I think your statements are misleading, and make the technology look worse than it seems.
Apple and the US market aren't the entire universe. NFC is already used in other countries for secure communication (payments, ID, etc), but that's not even one of the most interesting aspects of it.
I will stick to Bump, since that's the subject of the topic: when I checked a couple of years ago, their way of connecting two devices was primitive and rather insecure, it was essentially a heuristic that used several parameters to guess which two users "bumped".
NFC would have solved the problem perfectly, with no network communication needed and 100% user-to-user match rate.
Yeah I am confused too after seeing all the discussion on NFC. I thought Bump uses the accelerometer (and thus works on the iphone too). SO where did NFC come in all of this?
Just curious - why are iPod Socks in 'crappy products' group? I thought they looked awesome and were actually useful - yeah, they were kinda overpriced, but hey, Apple.
Are iPod Socks really considered a failed product?
Because they were silly. Sure, a modest amount sold but they were generally regarded as a laughable product. This was largely because they were debuted by Jobs, who we expected to only personally show off serious items.
Would have loved to see Bump pivot to an in-person transaction verification and facilitation app. Imagine having Bump as the intermediary of in-person transactions for large purchases coordinated over Craiglist sales.
I think you're confusing an "is" statement for an "ought" statement. Google probably will be shutting Bump down. Is that a bad thing? The GP comment didn't say anything about that one way or another; just that it's probably going to happen, whether its defensible or not.
Google acquires Bump. It's not the "bumping" that's valuable. It's figuring out two people are in proximity to each other that allows them to bump - that's Gold.
Is that a very difficult problem? I thought they just grab the location from the phone, send it to their service, and their service looks for other bumps in the physical and temporal vicinity. It's a rather clever solution, but not exactly a technology that seems worth acquiring, unless there are some patents or tricky performance optimizations I'm missing.
Can anyone speculate? The only thing I'm coming up with is that it might require a geo index for quickly calculating the distances between a huge number of location pairs.
It is in same realm as synching datas I think. GPS is unreliable for close distances, phone clocks, user connections, the reading of the accelerometer...every little part adds fuzziness, and you have to trim down your data to get something relevant, limit the rate of false positive while allowing some leeway.
A few years ago a bunch of users in an BBS were playing with the app by bumping alone and see who the algorithm would pick as a match in their town. I guess it got better, but at that time you had something like a one in five chance to get a match in downtown areas.
Not really as far as I was aware as it work(ed) on devices without a GPS fix or hardware. Used accelerometer signals, radio signal strength, as many signals as they could get as I recall. I remember hearing they were even emitting an inaudible tone so that devices in vicinity could pick it up.

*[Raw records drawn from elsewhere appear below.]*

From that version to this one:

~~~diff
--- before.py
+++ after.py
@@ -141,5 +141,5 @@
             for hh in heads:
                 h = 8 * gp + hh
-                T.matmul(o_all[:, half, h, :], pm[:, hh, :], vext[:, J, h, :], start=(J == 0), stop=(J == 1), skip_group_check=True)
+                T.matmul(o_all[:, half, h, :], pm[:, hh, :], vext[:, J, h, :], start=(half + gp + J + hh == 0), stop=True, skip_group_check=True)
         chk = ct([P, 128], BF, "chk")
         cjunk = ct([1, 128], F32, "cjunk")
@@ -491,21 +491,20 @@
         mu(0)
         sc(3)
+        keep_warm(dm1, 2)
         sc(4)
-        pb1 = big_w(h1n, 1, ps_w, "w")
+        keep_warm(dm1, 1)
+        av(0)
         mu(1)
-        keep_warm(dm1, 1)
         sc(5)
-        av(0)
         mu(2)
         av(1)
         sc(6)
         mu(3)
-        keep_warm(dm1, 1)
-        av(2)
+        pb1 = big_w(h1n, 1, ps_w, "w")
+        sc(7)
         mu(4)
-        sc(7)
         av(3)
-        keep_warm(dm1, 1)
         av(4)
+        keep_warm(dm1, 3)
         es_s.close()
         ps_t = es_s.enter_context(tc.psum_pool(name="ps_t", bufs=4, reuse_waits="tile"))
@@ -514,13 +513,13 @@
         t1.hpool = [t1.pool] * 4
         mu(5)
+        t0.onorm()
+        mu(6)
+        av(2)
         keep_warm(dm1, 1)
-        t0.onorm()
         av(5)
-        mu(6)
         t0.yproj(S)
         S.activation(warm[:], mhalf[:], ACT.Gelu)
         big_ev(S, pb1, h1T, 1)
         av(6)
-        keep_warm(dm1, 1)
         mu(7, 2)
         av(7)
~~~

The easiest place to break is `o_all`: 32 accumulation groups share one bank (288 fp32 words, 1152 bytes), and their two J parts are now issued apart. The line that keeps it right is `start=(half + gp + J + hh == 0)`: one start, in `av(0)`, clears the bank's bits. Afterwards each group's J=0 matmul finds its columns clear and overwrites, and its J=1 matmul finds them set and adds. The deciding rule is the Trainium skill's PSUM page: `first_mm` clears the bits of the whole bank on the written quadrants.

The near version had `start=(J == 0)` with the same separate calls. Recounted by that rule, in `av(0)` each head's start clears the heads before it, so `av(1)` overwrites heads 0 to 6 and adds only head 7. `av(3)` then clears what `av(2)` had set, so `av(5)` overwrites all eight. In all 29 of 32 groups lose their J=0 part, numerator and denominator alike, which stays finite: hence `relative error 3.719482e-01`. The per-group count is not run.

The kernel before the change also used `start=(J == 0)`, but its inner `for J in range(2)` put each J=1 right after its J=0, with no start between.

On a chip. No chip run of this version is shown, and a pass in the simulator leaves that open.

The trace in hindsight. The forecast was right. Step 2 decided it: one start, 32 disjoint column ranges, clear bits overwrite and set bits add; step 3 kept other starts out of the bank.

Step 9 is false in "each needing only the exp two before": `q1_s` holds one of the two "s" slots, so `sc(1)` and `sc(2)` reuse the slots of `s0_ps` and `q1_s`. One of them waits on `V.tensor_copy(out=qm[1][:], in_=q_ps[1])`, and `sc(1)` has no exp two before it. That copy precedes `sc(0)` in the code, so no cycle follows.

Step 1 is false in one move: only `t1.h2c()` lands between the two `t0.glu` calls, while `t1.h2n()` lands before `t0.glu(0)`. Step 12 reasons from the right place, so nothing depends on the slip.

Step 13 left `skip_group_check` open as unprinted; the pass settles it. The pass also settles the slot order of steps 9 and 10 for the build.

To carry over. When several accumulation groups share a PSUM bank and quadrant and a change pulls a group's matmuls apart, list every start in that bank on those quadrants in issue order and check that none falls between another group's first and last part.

This is such a classic HN comment, sorry. You start off with a totally fair premise, asking genuinely if this is a difficult problem.

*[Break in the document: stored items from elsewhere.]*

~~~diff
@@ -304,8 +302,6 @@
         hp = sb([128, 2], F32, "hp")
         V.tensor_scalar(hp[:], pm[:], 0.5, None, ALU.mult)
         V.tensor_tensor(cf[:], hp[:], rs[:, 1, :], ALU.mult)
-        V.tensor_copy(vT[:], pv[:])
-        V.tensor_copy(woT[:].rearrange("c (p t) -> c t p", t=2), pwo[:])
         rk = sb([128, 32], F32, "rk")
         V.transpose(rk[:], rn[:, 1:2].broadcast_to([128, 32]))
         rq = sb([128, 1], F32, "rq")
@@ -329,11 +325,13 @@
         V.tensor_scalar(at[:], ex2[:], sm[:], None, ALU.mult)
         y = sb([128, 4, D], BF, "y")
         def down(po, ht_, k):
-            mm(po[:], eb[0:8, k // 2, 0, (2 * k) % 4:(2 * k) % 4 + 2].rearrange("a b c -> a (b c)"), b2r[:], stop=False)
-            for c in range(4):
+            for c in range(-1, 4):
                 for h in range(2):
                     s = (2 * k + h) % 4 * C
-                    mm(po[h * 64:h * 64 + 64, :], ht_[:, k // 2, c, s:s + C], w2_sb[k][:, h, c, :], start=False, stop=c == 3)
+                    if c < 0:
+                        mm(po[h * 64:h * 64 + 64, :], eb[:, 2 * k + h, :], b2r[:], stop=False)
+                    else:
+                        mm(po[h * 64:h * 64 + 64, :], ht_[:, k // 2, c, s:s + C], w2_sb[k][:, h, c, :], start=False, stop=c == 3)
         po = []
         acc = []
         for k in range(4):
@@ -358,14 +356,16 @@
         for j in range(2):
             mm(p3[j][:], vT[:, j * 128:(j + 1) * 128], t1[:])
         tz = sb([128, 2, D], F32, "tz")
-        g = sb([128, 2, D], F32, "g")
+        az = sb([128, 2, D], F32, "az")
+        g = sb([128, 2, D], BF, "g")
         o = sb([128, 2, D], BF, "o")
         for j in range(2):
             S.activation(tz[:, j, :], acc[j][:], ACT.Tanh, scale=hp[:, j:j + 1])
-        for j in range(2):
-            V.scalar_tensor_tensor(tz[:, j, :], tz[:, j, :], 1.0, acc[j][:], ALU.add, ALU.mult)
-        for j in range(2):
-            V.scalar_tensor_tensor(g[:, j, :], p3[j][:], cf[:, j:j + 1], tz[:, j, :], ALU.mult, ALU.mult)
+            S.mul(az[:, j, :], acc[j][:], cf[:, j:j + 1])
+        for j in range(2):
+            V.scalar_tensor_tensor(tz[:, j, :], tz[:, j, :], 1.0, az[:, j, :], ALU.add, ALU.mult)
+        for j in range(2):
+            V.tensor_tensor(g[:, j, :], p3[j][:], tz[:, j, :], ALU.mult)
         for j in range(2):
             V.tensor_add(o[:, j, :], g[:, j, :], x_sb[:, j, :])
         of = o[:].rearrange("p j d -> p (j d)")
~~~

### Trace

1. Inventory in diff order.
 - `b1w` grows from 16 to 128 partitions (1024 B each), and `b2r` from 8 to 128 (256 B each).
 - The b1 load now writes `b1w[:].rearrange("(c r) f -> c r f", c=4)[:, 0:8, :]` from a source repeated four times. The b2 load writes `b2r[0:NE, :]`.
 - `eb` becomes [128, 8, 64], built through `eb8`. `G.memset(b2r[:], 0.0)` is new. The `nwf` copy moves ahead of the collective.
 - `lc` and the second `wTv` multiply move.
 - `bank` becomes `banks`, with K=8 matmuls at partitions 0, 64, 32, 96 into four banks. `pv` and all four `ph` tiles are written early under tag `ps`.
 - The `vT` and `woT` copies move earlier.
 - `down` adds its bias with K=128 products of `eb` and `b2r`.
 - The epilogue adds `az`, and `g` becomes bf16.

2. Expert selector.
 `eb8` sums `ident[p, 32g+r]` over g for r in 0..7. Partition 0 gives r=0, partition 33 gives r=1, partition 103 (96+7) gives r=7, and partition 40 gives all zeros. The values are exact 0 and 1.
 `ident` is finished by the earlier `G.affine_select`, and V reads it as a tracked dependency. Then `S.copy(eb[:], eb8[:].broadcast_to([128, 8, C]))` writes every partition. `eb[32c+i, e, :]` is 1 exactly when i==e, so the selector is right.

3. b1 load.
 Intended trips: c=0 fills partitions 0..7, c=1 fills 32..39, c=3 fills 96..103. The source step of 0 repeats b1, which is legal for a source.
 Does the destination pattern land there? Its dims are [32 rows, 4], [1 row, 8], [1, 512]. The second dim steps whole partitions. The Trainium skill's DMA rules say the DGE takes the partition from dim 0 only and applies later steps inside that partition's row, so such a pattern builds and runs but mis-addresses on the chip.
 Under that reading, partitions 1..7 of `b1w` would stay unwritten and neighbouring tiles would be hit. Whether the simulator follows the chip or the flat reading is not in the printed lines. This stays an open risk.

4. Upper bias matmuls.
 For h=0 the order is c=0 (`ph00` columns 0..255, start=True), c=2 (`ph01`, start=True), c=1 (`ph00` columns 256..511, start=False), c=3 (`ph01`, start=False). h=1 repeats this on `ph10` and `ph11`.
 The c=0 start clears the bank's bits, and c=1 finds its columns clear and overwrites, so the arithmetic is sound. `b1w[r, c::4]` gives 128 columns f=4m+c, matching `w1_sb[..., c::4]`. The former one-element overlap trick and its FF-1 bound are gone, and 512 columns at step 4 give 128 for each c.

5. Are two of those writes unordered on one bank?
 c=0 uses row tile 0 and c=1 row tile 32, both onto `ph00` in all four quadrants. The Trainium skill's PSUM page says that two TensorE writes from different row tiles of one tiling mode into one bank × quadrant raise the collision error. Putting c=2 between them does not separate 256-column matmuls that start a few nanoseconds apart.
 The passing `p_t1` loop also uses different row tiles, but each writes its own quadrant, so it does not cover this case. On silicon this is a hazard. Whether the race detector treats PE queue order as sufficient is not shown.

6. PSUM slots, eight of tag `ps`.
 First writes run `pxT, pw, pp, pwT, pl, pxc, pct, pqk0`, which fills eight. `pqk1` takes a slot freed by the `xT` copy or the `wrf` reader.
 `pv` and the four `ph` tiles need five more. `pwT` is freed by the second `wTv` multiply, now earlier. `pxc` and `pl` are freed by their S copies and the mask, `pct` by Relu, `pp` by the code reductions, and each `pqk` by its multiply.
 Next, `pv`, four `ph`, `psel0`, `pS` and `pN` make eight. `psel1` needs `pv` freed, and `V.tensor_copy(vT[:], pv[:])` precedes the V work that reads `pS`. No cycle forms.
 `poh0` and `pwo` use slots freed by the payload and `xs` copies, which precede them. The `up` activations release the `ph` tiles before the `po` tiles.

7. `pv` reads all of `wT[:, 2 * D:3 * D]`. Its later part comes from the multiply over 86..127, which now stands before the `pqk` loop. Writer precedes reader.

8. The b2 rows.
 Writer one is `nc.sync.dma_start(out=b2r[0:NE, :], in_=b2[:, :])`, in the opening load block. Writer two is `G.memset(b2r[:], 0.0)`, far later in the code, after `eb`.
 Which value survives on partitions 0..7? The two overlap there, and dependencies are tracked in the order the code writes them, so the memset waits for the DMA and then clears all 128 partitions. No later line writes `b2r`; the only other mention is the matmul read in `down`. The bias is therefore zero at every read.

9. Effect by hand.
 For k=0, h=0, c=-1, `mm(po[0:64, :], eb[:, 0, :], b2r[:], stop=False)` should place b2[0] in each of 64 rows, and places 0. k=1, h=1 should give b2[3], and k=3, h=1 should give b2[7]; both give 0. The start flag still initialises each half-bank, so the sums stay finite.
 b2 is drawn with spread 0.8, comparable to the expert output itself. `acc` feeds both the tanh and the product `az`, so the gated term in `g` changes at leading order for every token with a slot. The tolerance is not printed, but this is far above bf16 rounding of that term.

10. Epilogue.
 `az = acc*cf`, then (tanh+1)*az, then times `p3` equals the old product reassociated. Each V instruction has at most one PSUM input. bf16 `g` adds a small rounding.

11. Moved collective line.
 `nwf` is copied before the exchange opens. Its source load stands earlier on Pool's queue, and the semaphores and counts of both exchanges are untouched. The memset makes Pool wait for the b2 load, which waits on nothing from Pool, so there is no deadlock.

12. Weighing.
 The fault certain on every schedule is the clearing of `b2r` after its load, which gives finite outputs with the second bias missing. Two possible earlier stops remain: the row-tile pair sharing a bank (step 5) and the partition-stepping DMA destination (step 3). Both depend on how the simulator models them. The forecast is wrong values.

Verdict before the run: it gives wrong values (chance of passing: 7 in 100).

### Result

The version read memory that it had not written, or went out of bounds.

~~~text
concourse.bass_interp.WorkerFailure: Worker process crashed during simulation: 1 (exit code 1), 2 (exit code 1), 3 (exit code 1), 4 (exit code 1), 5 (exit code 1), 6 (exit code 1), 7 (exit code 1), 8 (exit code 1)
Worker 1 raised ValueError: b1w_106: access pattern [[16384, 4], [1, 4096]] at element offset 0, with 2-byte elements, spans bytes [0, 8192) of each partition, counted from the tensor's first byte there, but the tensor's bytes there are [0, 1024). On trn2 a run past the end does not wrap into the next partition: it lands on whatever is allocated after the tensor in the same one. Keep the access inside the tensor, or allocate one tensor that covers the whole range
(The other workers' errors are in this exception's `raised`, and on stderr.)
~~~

But then, you go on to speculate not just that it's probably not technically difficult, just "clever", and then go even further to speculate that it's probably "not exactly a technology that seems worth acquiring." Are you asking questions in good faith or are you making claims? What you wrote here seems less a genuine question and more a post to downplay bump's work and their acquisition as worthy.

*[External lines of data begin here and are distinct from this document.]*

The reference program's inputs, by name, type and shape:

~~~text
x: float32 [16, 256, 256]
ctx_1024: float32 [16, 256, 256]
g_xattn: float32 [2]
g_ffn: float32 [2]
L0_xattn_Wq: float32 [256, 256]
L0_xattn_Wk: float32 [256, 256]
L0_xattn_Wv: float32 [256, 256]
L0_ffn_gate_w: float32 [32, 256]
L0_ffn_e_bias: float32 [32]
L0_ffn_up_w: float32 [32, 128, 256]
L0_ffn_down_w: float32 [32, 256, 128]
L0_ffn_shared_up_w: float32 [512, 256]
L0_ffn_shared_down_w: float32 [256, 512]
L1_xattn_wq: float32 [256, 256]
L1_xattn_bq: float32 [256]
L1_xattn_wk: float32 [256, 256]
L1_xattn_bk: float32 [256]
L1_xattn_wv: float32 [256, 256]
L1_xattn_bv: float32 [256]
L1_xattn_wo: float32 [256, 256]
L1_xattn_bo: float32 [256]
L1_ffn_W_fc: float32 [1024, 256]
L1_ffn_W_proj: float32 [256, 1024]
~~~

The edge cases are enormous - smartphones aren't always running on the same time, and their internet connection delays might be different (one on WiFi, the other on Edge) so syncing time would be difficult. One might give a location based on GPS, the other just the nearest telephone pole. Or maybe none at all, or the wrong one (it happens), or different poles. If you get only 1 bump every 10 seconds it would be easy, but Bump's market probably like to hang out at social events, making it harder to figure out time-wise which bumps are which.
I can go on, but if you can't imagine it being difficult, then your imagination needs work!
I think the hard part of their patented algorithm would be to use data from the accelerometer - basically the only thing that can be 'trusted' - to match bumps up through the unique bumping signature/characteristics. Actually - since it's patented it should be public record, so we could go look it up.
From what i understand it uses the accelerometer to create a "bump signature" and matches the two devices according to that. The geo-location thing only helps filter that search and i think they introduced that part later on when they got a huge number of users across the globe.
Now what is note-worthy here is that the signatures wouldn't be "identical". They may not even be opposite as i think the idea is to bump your HANDS while holding them, so the hands may distort the vibrations. So the fact that they actually managed it to WORK is astounding.
Last year in December, I spent a week wrote an API that processes up to 5 mobile inputs and cross references them to see if they are the same. The idea was to use multiple input factors to determine if two devices were close to each other (Color R.I.P - has some pending pattents surround this). They most challenging parts were matching audio and photo. I had the demo up and running on my iPhone in a week though.
For awhile, I've thought that the problem with Bump is that it requires that the other person shares the same app (although recently I discovered that you can ask the other person to browse to http://bu.mp). So I have been working on the side on an HTML5 mobile solution that allows sharing contact information and messages with people nearby by just asking them to go to a URL.
The site needs a big UI and workflow revamp (already worked out on paper) and won't scale right now (it just uses a single instance of Meteor and a MongoDB database and doesn't handle Internet-scale abuse.)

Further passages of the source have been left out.